Inpainting: Image Editor using Object Detection and Diffusion Models

Project Overview

This project provides a comprehensive web application for intelligent image inpainting, combining state-of-the-art object detection with diffusion-based generative models. Users can upload images, automatically detect objects within them, select specific regions for removal or modification, and seamlessly generate realistic inpainted results. The system offers both advanced AI-powered editing and classic image filtering capabilities, all through an intuitive web interface accessible on both desktop and mobile devices.

Key Features

Automatic Object Detection

Leverage COCO-trained models to automatically identify and segment objects within uploaded images, eliminating manual masking.

Diffusion-Based Inpainting

Utilize advanced diffusion models to generate photorealistic content that seamlessly fills selected regions while maintaining context.

Interactive Web Interface

Built with Streamlit for an intuitive, responsive interface that works seamlessly across desktop and mobile devices.

RESTful API Backend

FastAPI-powered backend providing robust, scalable image processing services with clear API endpoints.

How It Works

Architecture Overview

Frontend: Streamlit

Interactive web application providing user-friendly interface for image upload, object selection, and result visualization.

Backend: FastAPI

High-performance REST API handling image processing requests, model inference, and result generation.

Object Detection

COCO-trained detection models automatically identify and segment objects within images for precise masking.

Inpainting Engine

Diffusion-based generative models create realistic content to fill masked regions while preserving image coherence.

Processing Pipeline

Image Upload: User uploads an image through the Streamlit web interface
Object Detection: Backend automatically detects and segments all objects using COCO categories
Object Selection: User selects which detected objects to remove or modify
Mask Generation: System creates precise binary masks for selected regions
Inpainting: Diffusion model generates realistic content to fill masked areas
Result Display: Multiple generated results displayed for user selection and download

Demo Gallery Interactive

Desktop Interface

Streamlit interface with uploaded image of kids playing football. User selects "SportsBall" object for removal.

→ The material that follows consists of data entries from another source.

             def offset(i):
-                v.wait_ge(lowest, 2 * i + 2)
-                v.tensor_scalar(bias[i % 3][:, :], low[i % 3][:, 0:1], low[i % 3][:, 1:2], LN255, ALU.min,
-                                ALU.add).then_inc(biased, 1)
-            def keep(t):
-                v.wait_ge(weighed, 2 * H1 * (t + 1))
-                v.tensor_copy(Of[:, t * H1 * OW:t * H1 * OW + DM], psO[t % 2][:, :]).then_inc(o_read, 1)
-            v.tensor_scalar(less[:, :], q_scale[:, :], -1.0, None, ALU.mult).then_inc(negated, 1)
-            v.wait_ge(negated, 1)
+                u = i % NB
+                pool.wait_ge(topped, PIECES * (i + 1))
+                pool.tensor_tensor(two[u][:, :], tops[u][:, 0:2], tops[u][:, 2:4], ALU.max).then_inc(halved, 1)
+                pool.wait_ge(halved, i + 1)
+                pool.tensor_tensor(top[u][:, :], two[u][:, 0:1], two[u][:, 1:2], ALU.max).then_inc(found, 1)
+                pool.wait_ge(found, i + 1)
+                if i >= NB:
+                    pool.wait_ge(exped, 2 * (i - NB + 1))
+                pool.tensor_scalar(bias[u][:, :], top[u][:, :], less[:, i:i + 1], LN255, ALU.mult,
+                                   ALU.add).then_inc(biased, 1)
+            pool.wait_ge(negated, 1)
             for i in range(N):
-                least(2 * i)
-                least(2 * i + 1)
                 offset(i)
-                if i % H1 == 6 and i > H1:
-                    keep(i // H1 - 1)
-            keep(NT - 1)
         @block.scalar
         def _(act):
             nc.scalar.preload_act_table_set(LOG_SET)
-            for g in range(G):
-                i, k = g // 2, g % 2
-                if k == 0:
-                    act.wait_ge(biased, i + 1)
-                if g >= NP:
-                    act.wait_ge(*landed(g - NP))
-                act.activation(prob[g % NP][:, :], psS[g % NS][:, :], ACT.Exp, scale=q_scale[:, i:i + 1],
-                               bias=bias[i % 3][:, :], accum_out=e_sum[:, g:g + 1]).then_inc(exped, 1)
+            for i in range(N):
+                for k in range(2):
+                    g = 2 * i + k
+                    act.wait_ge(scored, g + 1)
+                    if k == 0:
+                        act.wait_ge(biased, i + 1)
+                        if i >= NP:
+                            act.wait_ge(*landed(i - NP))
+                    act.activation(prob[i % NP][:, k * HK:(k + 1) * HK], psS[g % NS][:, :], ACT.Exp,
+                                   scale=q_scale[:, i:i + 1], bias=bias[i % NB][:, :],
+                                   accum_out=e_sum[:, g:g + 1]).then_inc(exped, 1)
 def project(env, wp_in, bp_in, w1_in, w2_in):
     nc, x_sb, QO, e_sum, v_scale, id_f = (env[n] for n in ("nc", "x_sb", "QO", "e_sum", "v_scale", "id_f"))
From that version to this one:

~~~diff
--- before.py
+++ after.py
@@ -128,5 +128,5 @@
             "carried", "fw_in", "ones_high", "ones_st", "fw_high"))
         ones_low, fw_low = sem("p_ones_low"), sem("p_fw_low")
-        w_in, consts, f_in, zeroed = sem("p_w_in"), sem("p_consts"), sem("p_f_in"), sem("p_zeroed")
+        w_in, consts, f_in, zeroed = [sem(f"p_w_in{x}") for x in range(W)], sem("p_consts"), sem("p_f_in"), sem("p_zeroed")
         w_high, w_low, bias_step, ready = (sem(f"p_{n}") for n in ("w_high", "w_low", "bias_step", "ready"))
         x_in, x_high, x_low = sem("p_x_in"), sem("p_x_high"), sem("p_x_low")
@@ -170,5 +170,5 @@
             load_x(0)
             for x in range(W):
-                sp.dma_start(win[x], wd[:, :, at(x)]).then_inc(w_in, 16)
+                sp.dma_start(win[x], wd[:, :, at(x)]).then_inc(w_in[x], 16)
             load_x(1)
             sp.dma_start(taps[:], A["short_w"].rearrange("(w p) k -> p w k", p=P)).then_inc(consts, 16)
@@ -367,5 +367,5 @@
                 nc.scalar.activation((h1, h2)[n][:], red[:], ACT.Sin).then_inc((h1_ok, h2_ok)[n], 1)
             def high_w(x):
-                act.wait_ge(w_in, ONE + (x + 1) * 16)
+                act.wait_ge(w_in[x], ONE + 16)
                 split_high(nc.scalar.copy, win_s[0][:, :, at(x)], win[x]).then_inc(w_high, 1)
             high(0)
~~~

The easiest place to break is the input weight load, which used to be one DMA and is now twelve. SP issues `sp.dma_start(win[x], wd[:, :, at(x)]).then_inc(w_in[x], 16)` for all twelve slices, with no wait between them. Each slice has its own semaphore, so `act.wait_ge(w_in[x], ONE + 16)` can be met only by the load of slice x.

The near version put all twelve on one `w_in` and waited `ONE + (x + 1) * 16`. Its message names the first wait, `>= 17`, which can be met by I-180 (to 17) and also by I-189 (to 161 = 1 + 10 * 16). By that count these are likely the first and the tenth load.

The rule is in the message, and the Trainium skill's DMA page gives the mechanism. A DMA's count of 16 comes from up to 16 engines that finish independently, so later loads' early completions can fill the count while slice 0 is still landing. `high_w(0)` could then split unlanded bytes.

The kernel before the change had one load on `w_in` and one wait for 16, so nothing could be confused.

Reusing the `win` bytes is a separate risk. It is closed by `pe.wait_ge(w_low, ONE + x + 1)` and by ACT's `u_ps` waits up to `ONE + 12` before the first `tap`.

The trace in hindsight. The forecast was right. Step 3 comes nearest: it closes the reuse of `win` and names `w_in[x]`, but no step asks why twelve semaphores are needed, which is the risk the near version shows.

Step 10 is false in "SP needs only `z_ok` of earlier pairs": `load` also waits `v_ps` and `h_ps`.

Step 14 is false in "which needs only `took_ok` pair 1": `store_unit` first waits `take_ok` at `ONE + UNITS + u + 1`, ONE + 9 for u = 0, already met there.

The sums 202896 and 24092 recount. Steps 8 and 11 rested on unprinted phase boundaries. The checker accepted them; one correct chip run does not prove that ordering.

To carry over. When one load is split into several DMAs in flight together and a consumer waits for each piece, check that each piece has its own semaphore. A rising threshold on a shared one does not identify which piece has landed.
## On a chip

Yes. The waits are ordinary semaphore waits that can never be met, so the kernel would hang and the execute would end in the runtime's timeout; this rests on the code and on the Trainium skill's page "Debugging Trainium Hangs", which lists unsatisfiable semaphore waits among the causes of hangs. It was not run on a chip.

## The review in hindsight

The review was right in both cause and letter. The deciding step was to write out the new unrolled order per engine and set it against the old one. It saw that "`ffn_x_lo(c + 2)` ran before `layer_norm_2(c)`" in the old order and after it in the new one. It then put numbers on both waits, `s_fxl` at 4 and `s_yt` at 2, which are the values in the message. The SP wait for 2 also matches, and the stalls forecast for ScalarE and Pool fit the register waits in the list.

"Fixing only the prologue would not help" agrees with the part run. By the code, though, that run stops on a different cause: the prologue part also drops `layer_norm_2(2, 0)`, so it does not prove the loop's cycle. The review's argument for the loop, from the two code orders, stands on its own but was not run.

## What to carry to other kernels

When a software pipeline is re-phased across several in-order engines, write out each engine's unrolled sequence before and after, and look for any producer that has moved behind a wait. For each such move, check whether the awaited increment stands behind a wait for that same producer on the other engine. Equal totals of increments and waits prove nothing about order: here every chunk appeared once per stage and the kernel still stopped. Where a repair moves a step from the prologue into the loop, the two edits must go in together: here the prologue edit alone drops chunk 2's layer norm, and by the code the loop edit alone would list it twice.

Inpainting results showing seamless removal of the sports ball with realistic background fill.

Mobile Interface

Clean, responsive mobile interface optimized for touch interactions.

Uploaded image with automatic cat detection. User selects cat object for removal.

Generated results showing successful cat removal with natural background inpainting.

Classic Filters

Filter selection menu offering various traditional image processing options.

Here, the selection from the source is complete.